_WORK TO BE COMPLETED:_ How do the records below read from their first line through the line containing "k:256 * k + 256])"? Write those lines out exactly.

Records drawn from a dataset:
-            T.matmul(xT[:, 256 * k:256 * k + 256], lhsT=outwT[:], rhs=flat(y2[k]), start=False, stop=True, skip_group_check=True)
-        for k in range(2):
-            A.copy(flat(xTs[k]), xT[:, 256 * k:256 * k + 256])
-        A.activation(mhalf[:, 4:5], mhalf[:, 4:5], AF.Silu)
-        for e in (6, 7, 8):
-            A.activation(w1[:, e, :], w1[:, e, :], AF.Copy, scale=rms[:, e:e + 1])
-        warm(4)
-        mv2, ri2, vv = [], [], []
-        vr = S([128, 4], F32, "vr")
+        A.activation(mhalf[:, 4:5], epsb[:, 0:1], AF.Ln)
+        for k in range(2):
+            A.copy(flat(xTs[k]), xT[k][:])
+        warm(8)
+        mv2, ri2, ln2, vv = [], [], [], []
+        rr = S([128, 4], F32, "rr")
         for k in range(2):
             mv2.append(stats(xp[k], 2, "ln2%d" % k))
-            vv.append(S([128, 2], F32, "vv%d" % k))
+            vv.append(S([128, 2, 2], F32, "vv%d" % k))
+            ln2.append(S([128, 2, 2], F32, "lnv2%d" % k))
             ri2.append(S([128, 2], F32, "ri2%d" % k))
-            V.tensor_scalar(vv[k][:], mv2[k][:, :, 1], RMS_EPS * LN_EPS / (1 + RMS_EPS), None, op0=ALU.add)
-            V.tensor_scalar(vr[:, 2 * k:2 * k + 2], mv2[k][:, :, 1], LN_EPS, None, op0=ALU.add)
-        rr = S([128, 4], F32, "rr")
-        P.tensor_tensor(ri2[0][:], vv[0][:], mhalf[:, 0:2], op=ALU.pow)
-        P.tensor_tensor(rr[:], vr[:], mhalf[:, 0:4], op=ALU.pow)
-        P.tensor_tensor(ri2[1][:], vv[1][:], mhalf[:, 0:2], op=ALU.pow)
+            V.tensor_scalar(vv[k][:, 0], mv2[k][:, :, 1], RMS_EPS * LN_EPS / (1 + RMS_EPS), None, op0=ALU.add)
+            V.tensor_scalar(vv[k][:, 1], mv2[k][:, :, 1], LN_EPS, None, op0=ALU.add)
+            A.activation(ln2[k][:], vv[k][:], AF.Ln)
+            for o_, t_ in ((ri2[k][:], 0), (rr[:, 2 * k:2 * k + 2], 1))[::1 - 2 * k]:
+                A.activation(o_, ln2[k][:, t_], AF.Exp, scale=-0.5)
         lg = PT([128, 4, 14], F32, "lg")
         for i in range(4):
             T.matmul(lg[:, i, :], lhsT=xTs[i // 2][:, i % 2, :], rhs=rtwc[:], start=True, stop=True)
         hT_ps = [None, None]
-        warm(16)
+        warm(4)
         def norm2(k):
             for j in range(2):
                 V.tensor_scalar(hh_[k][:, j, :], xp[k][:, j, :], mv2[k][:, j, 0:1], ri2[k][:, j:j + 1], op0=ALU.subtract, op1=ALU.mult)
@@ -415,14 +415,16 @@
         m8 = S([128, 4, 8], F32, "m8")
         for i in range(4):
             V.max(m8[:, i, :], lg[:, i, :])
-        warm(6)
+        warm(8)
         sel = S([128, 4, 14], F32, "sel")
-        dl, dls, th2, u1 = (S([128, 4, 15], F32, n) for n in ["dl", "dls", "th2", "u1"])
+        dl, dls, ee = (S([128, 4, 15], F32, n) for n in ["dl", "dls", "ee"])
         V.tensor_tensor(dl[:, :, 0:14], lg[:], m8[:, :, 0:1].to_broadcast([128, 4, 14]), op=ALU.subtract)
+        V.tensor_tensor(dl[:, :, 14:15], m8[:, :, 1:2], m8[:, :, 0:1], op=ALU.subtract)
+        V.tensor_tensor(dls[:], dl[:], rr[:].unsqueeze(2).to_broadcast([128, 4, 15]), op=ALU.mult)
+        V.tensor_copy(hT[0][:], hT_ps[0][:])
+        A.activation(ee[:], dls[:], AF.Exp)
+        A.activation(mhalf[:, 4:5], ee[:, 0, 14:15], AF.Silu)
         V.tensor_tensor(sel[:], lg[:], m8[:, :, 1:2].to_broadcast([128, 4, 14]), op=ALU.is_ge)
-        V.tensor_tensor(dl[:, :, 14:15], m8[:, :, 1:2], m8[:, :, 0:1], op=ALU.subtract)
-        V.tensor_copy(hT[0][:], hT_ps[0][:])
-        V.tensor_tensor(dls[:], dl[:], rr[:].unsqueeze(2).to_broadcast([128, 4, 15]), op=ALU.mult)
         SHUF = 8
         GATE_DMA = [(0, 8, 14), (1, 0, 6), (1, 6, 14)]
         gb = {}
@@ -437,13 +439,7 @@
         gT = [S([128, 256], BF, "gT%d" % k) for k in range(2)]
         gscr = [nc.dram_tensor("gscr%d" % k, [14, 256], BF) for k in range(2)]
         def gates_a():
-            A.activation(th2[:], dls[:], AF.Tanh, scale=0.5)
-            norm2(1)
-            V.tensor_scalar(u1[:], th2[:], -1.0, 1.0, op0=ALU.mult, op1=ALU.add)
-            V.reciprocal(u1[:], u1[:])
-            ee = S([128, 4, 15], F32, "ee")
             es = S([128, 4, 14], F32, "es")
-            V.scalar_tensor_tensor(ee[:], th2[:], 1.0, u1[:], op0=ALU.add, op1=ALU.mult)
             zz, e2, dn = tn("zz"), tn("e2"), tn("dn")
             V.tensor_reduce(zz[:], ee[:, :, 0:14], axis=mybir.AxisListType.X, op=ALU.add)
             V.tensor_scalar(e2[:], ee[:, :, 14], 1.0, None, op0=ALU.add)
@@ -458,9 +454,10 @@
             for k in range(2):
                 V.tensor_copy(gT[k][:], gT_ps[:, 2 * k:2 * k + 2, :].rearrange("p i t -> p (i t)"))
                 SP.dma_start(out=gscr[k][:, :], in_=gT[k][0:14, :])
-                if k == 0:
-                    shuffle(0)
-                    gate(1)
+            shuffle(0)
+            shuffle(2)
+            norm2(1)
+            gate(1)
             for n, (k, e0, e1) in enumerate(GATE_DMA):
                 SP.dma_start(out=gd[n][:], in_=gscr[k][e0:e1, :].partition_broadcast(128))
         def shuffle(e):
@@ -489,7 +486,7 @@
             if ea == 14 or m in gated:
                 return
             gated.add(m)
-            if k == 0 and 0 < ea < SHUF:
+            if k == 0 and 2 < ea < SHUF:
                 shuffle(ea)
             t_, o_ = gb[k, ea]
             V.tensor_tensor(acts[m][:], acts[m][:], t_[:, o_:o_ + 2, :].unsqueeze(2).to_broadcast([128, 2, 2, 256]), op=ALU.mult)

_RESULT OF THE EXERCISE:_
-            T.matmul(xT[:, 256 * k:256 * k + 256], lhsT=outwT[:], rhs=flat(y2[k]), start=False, stop=True, skip_group_check=True)
-        for k in range(2):
-            A.copy(flat(xTs[k]), xT[:, 256 * k:256 * k + 256])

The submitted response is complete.